Le retour au franc est un grand classique au FN. Marine Le Pen estime qu’une telle décision couplée à des mesures protectionnistes permettrait d'économiser plus de 200 milliards d'euros sur cinq ans.

Bruno Jérôme : "Difficile de chiffrer toutes les incidences de cette mesure. Si on doit revenir au franc, on aura au minimum une hausse de 30% de l’inflation. Il faudra alors dévaluer.
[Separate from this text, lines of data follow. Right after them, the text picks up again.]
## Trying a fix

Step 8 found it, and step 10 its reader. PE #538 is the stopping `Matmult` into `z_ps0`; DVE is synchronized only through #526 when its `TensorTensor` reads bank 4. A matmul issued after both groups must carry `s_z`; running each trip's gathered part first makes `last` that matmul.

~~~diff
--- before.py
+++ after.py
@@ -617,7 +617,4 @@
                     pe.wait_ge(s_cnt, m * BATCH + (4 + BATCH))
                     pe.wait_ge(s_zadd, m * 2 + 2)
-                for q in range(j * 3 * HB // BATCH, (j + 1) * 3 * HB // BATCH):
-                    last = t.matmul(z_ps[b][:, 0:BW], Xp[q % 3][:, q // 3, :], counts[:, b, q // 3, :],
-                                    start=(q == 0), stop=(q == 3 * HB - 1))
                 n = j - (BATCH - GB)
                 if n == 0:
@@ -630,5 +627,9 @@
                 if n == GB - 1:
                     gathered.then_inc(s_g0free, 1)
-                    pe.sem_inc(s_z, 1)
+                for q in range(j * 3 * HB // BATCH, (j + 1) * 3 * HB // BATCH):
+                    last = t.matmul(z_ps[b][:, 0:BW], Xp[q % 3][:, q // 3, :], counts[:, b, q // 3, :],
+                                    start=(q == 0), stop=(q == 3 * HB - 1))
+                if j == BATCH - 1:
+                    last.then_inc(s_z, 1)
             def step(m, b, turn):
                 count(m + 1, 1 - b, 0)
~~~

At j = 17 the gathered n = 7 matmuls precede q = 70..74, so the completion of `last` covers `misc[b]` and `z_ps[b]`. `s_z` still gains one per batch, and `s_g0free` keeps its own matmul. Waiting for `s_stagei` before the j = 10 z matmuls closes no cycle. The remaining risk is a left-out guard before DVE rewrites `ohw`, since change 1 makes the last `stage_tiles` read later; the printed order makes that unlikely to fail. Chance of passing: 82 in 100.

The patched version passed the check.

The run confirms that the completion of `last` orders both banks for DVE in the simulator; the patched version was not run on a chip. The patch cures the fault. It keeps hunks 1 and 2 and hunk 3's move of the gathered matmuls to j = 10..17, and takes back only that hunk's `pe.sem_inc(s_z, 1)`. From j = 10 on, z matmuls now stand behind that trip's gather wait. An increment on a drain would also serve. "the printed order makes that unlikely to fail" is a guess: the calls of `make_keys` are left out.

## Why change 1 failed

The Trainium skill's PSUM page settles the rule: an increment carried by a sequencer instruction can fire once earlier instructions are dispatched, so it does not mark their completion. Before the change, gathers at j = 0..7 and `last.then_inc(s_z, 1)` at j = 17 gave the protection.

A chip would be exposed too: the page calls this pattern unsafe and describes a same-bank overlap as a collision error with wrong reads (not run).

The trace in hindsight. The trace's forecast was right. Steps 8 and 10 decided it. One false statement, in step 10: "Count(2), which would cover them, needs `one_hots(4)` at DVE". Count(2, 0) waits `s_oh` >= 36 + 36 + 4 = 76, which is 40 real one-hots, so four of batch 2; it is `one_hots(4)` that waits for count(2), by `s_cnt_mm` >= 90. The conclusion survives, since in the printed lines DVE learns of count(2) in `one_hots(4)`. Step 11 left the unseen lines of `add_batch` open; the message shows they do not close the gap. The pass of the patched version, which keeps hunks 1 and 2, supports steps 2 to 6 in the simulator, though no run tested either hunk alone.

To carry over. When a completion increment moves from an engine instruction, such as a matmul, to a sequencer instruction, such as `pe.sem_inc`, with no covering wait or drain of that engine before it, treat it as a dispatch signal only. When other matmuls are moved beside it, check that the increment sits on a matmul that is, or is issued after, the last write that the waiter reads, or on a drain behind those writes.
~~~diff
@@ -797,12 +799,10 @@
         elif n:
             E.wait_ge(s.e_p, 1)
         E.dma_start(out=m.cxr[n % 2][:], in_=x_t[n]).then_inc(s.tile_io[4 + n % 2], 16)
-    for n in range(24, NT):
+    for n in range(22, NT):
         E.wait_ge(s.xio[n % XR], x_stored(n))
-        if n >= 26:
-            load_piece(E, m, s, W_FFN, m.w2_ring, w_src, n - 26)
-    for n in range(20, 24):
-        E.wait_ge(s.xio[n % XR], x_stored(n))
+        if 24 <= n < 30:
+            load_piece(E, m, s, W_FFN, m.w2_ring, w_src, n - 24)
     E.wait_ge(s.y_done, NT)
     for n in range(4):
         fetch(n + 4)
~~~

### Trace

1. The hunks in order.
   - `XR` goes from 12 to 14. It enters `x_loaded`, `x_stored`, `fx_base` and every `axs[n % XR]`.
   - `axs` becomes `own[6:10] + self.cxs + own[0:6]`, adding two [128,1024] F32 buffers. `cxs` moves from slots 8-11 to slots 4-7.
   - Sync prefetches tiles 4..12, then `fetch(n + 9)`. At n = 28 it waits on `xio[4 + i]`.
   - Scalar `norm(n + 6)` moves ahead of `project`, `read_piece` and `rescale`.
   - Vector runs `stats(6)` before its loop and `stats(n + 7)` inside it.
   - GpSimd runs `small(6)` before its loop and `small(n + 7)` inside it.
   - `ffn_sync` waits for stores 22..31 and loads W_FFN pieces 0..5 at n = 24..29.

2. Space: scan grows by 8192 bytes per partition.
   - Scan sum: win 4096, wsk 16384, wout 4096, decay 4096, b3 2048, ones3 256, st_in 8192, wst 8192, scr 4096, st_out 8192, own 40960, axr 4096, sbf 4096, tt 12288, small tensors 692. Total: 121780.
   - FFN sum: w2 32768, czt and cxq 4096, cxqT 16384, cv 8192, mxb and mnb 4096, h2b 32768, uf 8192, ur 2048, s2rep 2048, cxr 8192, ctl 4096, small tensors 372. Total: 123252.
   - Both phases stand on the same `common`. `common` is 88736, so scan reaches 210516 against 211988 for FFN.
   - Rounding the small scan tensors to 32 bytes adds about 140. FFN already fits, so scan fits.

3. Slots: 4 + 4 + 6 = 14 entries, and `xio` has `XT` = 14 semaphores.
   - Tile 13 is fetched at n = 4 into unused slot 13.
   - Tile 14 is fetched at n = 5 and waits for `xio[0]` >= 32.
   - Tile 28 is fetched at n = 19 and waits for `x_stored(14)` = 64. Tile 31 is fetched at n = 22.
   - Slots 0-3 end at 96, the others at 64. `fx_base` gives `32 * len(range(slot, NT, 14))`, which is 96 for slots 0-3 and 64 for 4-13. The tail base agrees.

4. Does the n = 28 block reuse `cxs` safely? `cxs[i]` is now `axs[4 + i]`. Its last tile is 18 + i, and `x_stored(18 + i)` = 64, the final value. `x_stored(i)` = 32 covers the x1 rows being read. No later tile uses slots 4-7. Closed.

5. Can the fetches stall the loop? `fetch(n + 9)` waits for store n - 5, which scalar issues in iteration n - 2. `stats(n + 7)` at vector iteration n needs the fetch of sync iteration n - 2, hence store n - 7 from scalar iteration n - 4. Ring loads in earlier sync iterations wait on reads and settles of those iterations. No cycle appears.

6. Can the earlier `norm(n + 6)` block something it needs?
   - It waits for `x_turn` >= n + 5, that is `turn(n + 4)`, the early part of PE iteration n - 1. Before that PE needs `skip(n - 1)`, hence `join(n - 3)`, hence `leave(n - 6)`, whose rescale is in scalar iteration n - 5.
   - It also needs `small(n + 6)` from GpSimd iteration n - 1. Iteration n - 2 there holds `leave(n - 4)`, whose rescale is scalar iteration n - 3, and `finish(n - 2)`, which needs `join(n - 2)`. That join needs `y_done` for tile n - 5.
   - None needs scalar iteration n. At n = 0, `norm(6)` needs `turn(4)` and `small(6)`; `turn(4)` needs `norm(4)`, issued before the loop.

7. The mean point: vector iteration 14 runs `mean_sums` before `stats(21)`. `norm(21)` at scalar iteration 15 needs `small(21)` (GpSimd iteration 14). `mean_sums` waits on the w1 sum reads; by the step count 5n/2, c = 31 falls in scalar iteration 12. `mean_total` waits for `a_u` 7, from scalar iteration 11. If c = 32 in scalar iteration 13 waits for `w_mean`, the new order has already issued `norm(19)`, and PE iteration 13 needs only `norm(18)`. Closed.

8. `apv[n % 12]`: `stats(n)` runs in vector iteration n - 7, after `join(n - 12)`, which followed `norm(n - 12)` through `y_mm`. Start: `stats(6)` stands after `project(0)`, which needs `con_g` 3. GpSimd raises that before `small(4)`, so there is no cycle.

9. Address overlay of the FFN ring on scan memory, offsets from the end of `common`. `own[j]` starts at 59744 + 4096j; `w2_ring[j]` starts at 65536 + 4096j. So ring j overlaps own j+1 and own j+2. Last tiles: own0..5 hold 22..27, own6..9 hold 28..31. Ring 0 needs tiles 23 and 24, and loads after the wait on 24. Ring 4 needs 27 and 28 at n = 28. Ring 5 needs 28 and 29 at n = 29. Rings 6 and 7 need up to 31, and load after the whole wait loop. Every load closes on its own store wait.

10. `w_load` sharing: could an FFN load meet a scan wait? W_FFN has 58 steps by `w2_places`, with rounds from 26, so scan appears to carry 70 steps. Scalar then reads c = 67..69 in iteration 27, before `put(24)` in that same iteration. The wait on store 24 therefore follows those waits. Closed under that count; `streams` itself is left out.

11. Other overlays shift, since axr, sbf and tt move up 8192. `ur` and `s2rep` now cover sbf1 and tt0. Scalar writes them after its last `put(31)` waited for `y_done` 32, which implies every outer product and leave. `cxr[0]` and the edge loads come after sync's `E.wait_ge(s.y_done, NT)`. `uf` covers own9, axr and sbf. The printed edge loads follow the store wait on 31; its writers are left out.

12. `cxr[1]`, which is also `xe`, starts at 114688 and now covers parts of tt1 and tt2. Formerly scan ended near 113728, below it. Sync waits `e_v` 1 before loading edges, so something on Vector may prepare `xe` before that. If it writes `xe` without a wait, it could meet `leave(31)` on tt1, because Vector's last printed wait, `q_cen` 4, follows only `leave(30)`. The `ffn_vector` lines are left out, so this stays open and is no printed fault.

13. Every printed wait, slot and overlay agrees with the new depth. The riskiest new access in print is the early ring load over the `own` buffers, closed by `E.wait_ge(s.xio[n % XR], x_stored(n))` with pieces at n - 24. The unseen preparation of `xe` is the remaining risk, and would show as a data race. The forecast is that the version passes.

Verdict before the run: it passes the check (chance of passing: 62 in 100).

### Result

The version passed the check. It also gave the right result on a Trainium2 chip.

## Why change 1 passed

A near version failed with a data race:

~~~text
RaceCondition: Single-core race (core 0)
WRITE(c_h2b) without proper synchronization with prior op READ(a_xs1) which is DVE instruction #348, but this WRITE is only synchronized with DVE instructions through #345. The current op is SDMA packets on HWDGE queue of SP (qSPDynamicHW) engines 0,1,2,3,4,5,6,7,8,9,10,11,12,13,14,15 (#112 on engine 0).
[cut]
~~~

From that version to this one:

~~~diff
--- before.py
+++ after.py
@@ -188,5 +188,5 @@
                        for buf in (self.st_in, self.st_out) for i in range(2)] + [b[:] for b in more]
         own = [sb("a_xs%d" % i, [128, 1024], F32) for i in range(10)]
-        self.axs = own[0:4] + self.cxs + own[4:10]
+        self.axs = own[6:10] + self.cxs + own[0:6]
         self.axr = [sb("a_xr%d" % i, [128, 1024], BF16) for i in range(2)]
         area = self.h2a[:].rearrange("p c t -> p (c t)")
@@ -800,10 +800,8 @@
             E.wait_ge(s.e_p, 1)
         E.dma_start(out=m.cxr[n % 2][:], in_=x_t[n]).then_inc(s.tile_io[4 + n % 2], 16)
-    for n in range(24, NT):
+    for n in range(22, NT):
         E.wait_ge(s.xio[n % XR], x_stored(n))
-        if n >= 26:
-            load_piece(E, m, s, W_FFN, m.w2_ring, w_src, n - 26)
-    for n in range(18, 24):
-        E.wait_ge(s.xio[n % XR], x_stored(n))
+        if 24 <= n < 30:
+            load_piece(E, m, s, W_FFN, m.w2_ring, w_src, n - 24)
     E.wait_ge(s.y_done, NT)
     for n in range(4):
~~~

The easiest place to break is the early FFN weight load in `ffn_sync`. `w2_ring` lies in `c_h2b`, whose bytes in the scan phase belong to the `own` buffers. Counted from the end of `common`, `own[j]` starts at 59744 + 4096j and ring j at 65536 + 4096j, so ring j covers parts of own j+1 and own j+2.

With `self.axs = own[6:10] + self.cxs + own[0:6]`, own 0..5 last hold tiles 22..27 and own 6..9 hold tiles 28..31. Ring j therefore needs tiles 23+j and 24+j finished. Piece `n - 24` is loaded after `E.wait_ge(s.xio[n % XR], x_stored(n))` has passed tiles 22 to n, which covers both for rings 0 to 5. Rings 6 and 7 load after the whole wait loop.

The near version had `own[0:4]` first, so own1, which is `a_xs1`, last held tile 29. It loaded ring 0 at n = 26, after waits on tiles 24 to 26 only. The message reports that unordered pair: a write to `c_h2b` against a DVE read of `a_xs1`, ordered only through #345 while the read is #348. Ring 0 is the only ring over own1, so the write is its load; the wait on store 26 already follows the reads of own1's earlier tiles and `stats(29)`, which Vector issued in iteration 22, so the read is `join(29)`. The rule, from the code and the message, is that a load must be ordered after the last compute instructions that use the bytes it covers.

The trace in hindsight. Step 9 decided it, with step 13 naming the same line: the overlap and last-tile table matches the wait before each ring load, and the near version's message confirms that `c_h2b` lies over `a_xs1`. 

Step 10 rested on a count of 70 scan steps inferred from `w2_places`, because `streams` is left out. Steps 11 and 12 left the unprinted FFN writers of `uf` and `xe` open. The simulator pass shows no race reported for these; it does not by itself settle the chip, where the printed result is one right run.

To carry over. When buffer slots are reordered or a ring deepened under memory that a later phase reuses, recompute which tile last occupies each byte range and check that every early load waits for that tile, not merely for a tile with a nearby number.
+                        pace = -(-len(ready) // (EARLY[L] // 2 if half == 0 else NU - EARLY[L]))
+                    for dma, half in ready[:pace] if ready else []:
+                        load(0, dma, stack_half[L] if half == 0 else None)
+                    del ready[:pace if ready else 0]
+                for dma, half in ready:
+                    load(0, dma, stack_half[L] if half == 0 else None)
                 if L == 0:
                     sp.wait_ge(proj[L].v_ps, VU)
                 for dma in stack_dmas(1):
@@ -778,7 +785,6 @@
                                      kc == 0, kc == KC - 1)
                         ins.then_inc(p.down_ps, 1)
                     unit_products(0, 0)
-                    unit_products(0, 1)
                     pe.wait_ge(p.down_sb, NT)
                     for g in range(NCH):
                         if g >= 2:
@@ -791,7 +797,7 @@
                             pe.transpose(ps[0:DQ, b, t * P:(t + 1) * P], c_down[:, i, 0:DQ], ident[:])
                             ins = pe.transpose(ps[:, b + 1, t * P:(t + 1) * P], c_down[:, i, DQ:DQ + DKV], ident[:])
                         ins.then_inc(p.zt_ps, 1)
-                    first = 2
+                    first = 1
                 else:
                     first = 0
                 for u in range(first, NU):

Et je ne parle pas des spéculations et des attaques contre cette nouvelle monnaie... "

Eric Heyer  : "En réalité, cette décision conditionne toutes les autres. C’est tellement gigantesque qu’une telle mesure mangerait tout le reste. Les chiffres annoncés pour les autres réformes n’auraient d’ailleurs plus le même sens, puisque la monnaie n’aurait plus la même valeur. Cette mesure serait un drame pour la France pour au moins cinq ans. Il faudrait attendre dix ans ou quinze ans pour espérer y gagner."